DEUTSCHES STUDENTENWERK : Studieren mit nicht-sichtbarer Behinderung ein Tabu

3. Juni 2012 // zwd Berlin (er).

Häufig nutzen Studierende mit nicht-sichtbaren Beeinträchtigungen weder Nachteilsausgleiche im Studium noch Beratungsangebote für Behinderte oder chronische Kranke. Dies geht aus einer Studie des Deutschen Studentenwerks (DSW) hervor, die dessen Präsident, Prof. Dieter Timmermann, am 4. Juni in Berlin vorgestellt hat. Obwohl er ihnen rechtlich zusteht, beantragt laut Studie nur ein Viertel der Betroffenen einen Nachteilsausgleich bei Lehr- und Prüfungssituationen, wie eine Verlängerung der zeitlichen Vorgaben oder besonders aufbereitetes Lehr- und Lernmaterial.

Nach Angaben von Präsident Timmermann haben die StudentInnen dafür verschiedene Gründe. Einige wüssten gar nicht, dass sie durch ihre chronische Erkrankung oder Behinderung anspruchsberechtigt seien. Andere bevorzugten, dass ihre Krankheit nicht bekannt werde. Diese Einstellung ist für Timmermann sehr bedenklich. Er glaubt, dass Studierende, denen man ihre Beeinträchtigung nicht ansieht, häufig mit Vorurteilen kämpfen müssen und deshalb auf eine Sonderbehandlung meist verzichten wollen. Aus dem gleichen Beweggrund nähmen auch viele die Beratungsangebote nicht wahr. „Mit einer nicht-sichtbaren Behinderung oder chronischen Krankheit zu studieren, scheint ein Tabu zu sein an deutschen Hochschulen“, bemängelte Timmermann.

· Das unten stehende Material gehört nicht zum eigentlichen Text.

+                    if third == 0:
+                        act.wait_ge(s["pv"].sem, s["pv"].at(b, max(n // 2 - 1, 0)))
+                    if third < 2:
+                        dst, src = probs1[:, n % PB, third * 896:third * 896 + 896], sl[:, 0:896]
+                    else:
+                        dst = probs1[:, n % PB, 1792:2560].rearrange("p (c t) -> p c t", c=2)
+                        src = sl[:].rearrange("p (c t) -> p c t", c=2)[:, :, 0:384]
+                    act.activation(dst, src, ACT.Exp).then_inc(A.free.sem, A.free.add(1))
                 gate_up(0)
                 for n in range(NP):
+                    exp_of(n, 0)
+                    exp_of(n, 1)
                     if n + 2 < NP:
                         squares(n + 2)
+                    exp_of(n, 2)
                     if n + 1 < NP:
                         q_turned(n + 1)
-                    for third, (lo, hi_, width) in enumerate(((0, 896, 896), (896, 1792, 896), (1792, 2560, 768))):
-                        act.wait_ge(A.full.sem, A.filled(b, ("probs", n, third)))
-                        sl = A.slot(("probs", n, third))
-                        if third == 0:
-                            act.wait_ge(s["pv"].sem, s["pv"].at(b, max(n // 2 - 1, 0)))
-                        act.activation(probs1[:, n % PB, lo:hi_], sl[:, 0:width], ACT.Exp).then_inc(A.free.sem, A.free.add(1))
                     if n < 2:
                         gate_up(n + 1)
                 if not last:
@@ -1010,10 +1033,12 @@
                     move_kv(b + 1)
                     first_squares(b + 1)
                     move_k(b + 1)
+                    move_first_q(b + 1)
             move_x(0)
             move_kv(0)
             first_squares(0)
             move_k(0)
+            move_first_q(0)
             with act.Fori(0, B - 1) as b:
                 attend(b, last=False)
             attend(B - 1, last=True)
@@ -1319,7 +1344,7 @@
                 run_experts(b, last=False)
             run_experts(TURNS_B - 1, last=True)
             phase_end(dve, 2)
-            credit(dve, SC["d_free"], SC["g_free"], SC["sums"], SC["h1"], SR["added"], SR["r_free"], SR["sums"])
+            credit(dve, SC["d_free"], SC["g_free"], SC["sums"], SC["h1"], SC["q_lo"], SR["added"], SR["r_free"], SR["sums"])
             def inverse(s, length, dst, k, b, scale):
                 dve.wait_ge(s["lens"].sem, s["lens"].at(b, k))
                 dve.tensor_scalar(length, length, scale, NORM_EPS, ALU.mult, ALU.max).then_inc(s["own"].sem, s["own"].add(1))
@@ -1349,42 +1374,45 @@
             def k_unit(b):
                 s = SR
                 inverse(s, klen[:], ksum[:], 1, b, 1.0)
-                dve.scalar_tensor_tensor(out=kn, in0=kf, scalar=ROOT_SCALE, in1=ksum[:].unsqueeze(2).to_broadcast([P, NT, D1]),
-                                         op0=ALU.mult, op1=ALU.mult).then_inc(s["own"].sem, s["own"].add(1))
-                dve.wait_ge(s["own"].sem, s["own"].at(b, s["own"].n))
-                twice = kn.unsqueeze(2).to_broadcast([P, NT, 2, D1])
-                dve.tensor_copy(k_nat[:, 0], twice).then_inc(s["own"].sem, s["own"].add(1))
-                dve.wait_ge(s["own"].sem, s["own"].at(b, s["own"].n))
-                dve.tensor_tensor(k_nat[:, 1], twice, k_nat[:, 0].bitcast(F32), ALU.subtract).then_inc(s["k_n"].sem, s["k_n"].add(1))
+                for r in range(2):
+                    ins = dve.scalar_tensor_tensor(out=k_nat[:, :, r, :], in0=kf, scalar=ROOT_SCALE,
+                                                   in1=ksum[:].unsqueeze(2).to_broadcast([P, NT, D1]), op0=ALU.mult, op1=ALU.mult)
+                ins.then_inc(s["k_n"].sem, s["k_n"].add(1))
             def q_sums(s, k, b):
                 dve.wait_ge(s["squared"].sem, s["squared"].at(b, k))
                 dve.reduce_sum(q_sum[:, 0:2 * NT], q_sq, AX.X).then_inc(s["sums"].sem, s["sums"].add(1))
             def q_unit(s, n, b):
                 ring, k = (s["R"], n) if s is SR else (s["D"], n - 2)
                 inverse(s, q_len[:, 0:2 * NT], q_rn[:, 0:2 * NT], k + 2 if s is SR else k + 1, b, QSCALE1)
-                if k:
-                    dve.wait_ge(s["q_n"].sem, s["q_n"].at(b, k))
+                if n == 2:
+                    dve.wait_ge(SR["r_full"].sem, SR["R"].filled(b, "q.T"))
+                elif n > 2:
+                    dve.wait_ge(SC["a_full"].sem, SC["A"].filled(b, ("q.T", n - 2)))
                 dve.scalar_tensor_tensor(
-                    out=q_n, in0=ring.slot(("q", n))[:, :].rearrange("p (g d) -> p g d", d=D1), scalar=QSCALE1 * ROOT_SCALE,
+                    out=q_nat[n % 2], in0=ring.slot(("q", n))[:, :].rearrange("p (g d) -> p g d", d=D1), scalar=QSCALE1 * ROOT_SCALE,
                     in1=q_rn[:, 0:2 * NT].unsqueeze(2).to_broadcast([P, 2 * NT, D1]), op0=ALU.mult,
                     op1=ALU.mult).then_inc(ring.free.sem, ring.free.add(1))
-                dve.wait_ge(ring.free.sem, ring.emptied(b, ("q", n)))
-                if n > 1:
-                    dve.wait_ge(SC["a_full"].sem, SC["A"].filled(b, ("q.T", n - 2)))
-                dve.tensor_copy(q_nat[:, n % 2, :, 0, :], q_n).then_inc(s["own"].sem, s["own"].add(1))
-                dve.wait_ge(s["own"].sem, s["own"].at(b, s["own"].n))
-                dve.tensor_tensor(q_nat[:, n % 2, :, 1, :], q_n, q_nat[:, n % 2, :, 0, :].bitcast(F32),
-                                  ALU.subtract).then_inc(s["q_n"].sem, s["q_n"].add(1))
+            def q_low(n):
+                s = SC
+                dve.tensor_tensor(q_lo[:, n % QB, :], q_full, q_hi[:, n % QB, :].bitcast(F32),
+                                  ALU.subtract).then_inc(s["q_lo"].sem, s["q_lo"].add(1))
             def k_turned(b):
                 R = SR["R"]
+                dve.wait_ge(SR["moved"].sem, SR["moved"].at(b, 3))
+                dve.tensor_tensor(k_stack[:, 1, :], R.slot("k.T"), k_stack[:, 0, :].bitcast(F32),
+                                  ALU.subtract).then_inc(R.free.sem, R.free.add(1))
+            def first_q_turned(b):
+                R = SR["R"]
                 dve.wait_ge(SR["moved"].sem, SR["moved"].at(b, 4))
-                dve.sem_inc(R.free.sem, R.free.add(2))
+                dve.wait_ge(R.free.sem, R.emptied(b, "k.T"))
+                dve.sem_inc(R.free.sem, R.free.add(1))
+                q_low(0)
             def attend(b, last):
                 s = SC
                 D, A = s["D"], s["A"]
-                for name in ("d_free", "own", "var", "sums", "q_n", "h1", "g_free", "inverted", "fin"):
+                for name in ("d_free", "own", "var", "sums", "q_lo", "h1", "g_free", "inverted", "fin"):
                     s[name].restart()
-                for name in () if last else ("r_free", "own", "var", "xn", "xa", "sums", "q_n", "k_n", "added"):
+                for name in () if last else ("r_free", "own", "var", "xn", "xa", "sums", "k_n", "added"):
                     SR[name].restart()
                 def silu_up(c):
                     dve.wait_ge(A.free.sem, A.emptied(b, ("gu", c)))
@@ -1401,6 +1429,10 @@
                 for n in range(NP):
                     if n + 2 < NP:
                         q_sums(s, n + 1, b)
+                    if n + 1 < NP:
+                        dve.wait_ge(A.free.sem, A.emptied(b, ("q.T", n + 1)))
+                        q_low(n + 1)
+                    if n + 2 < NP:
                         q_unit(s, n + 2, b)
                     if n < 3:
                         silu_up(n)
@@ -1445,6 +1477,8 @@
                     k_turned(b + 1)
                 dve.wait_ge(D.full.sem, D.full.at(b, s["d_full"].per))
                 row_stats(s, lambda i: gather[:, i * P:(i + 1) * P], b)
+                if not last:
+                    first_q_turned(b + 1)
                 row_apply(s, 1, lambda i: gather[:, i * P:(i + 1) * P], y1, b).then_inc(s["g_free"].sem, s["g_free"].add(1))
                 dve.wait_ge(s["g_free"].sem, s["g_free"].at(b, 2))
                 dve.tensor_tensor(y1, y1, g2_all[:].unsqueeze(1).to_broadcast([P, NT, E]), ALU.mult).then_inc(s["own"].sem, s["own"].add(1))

Staatliche Zuschüsse an Studentenwerke mehr als halbiert

Um an dieser Situation etwas zu ändern, fordert der DSW-Präsident einen Ausbau der Beratungsstellen und eine stärkere Sensibilisierung aller Beschäftigten an Hochschulen und Studentenwerken. Er will Studierende ermutigen, die Beratungsangebote und die rechtlichen Kompensationsmöglichkeiten in Zukunft doch zu nutzen. Es ginge darum, allen Studierenden mit gesundheitlichen Beeinträchtigungen gerecht zu werden, hob Timmermann hervor.

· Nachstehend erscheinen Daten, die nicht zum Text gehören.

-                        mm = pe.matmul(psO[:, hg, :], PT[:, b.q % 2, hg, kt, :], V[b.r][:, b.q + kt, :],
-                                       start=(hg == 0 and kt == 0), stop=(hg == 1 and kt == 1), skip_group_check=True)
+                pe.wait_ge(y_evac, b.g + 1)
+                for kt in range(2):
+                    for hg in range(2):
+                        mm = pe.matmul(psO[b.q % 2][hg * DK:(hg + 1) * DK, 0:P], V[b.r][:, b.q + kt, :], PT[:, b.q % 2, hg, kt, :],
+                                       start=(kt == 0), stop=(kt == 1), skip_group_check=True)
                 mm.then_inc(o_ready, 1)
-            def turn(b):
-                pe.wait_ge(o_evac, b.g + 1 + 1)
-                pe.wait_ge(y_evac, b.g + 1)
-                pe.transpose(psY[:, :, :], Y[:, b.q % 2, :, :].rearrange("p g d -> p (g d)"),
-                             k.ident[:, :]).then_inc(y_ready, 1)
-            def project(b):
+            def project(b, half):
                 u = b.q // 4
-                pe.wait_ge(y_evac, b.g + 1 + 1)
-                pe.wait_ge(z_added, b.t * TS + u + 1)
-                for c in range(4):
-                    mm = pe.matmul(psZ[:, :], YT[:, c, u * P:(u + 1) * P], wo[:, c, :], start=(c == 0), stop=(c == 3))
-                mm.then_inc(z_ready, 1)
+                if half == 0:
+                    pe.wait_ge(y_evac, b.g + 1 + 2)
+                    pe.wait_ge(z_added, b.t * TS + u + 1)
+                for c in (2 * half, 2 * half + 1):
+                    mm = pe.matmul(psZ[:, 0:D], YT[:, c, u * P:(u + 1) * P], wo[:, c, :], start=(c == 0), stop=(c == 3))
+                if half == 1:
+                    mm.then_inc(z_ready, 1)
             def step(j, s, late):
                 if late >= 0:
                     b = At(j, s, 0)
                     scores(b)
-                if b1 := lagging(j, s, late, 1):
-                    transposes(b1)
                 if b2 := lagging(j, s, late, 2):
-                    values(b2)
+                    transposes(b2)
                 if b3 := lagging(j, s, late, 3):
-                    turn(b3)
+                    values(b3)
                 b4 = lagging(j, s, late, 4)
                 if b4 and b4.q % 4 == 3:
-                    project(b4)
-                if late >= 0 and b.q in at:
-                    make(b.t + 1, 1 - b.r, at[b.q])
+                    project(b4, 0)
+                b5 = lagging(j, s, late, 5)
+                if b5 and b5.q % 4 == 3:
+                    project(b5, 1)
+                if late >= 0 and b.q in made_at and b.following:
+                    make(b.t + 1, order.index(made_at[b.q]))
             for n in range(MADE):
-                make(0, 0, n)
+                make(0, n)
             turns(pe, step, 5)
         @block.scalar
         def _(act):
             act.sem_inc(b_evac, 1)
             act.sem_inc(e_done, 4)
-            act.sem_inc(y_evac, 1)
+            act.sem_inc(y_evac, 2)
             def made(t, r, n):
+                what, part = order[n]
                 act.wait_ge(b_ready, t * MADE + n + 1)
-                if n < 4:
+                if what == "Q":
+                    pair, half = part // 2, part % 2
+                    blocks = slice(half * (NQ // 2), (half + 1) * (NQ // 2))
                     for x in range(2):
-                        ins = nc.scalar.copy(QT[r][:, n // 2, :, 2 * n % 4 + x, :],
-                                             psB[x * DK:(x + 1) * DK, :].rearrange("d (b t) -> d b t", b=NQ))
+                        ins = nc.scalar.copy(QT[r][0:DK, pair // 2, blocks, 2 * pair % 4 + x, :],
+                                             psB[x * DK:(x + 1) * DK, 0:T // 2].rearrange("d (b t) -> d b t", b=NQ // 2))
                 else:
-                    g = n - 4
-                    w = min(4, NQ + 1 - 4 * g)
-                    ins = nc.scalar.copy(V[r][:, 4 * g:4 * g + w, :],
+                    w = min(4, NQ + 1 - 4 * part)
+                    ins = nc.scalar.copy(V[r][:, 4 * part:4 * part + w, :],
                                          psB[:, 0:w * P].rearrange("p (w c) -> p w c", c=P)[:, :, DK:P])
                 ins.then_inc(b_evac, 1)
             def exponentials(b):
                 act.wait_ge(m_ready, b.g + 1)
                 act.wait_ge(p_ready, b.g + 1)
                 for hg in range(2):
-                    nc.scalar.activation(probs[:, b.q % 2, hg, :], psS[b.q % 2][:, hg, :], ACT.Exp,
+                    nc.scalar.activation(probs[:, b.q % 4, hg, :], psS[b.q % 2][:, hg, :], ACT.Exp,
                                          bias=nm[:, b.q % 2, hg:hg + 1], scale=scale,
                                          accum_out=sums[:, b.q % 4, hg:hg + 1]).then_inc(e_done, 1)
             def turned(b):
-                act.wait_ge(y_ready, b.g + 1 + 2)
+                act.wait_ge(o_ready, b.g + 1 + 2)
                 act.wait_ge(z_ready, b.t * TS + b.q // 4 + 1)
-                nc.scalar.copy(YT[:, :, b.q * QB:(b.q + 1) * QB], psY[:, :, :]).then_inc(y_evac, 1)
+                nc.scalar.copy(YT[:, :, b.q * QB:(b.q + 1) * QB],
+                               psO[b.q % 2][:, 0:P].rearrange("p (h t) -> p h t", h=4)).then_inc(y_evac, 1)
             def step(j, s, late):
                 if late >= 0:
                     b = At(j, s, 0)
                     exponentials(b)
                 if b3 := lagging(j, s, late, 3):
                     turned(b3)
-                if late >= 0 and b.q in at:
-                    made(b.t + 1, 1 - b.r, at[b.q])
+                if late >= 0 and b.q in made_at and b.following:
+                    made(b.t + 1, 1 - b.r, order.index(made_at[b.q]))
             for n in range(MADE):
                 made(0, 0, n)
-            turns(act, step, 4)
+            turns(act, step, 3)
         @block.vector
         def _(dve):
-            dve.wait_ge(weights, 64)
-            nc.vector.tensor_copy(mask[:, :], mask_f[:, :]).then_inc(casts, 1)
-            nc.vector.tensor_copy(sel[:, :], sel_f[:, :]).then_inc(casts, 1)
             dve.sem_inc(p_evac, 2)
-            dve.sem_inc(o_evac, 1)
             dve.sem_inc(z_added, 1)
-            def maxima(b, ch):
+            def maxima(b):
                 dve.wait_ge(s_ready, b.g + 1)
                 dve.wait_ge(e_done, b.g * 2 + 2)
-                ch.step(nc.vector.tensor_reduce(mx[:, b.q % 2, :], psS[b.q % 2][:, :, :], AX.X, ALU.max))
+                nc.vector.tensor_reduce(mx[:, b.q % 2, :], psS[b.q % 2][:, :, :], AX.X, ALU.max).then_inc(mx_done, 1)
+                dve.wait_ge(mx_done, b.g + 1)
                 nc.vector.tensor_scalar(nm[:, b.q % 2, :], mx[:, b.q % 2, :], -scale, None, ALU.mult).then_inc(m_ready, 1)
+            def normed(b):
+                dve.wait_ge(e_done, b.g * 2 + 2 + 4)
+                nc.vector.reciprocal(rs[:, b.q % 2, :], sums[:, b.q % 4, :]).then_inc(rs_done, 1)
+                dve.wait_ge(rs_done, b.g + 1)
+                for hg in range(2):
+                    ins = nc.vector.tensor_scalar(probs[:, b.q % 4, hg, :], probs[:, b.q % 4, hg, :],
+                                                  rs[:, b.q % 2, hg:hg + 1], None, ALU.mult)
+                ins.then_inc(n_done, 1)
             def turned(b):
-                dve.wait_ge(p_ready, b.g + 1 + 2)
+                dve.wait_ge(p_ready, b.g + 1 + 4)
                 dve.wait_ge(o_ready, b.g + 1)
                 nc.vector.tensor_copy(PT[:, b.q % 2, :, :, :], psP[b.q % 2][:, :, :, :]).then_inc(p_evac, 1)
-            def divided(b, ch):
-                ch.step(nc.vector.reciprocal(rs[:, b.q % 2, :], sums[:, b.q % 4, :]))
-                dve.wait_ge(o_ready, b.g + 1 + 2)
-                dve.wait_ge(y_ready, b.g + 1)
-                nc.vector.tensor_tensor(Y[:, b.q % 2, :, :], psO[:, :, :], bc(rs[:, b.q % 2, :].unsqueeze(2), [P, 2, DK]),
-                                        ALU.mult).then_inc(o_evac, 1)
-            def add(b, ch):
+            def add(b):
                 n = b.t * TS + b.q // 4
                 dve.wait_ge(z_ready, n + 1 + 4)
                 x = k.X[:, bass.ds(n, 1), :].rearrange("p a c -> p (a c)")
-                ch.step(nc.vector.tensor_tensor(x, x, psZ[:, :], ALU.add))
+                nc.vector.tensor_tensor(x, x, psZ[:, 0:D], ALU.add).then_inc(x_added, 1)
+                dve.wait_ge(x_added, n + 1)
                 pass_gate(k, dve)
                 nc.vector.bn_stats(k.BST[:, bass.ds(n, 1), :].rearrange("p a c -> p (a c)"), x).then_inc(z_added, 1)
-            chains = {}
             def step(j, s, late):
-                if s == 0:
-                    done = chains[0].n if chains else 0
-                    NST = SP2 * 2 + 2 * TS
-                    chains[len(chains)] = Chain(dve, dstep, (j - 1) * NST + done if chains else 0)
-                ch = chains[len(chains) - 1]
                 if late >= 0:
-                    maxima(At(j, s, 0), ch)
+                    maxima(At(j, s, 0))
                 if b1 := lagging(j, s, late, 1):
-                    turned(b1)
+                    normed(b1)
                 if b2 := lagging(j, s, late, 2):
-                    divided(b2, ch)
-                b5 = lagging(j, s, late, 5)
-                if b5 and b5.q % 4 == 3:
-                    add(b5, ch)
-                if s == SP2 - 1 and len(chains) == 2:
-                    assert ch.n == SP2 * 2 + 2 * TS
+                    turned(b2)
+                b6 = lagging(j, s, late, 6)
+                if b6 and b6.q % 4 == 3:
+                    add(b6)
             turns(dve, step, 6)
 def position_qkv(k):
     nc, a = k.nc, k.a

Das geht aus seiner Sicht aber nicht ohne die Länder. Auch sie müssten ihre soziale Verantwortung wahrnehmen. In diesem Zusammenhang verwies Timmermann darauf, dass die Länder-Zuschüsse an die Studentenwerke mit 140,6 Millionen Euro im Jahr 2010 nur noch 10,3 Prozent der Gesamteinnahmen der Studentenwerke ausmachten. Im Vergleich waren es Anfang der 1990er noch mehr als 24 Prozent gewesen.

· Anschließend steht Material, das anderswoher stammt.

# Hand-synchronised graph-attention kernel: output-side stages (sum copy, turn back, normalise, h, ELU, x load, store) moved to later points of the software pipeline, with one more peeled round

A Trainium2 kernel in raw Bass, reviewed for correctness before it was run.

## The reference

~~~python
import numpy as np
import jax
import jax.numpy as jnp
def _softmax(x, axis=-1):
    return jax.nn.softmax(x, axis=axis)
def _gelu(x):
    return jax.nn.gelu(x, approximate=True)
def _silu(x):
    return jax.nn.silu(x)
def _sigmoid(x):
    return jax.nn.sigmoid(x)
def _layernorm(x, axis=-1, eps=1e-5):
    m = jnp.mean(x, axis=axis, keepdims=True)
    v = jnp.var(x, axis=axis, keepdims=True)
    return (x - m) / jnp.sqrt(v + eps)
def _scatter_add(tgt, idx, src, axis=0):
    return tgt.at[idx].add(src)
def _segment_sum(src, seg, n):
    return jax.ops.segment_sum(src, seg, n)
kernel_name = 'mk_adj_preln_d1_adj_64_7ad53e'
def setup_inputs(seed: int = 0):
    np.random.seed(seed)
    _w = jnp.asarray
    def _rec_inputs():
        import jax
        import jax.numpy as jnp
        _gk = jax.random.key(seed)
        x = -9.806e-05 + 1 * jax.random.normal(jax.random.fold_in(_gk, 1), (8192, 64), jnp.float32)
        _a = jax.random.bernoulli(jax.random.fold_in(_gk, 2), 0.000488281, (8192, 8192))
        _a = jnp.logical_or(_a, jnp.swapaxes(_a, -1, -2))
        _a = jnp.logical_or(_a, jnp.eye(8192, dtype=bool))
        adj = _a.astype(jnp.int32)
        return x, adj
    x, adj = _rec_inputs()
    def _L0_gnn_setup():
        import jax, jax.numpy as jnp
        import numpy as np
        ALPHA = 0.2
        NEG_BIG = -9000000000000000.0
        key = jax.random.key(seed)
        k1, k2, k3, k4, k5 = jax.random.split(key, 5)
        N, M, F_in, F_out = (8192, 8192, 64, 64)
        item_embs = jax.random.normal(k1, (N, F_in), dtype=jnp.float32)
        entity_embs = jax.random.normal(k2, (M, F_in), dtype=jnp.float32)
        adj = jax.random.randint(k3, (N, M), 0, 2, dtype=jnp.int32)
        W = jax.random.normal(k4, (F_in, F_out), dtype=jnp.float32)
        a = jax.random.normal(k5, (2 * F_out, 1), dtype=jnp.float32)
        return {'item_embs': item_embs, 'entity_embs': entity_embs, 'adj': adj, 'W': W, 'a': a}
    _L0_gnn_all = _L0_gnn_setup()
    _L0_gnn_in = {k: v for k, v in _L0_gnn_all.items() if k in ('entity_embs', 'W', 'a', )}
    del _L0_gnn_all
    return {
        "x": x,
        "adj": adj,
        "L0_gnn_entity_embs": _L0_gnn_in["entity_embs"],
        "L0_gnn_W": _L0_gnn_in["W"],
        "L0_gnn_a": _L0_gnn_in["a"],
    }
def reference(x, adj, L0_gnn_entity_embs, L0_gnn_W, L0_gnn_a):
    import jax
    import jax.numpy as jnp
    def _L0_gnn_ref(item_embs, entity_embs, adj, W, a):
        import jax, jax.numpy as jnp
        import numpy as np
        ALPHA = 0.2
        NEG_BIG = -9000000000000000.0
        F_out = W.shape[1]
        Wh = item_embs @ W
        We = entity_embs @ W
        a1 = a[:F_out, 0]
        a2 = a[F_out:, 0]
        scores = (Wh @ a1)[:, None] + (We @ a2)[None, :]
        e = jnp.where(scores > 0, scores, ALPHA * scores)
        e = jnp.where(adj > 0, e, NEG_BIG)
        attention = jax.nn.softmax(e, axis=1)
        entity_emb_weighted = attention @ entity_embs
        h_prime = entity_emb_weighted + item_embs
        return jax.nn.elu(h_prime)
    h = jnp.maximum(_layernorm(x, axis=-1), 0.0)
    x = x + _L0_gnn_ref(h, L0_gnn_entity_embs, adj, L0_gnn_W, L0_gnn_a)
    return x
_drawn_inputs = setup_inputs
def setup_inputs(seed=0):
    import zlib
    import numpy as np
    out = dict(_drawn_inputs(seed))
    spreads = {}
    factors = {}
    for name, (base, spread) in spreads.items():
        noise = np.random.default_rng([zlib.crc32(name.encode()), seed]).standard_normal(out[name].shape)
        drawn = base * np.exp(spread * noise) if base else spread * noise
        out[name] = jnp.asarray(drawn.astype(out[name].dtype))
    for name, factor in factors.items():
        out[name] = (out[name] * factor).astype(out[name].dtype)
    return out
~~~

Erste bundesweite Umfrage unter Studierende mit Behinderungen

Insgesamt haben rund 175.000 der Studierenden in Deutschland eine Behinderung oder eine chronische Krankheit. Bei 94 Prozent von ihnen ist sie nicht auf Anhieb erkennbar. Das DSW-Forschungsergebnis basiert auf der ersten bundesweiten Studie über StudentInnen mit gesundheitlichen Beeinträchtigungen. Dafür hatte das DSW im Sommer 2011 mehr als 15.000 behinderte und chronisch kranke Studierende an 160 Hochschulen in Deutschland online befragt. Die wissenschaftliche Leitung oblag dem Institut für Höhere Studien Wien. Finanziert hatte die Studie das Bundesministerium für Bildung und Forschung.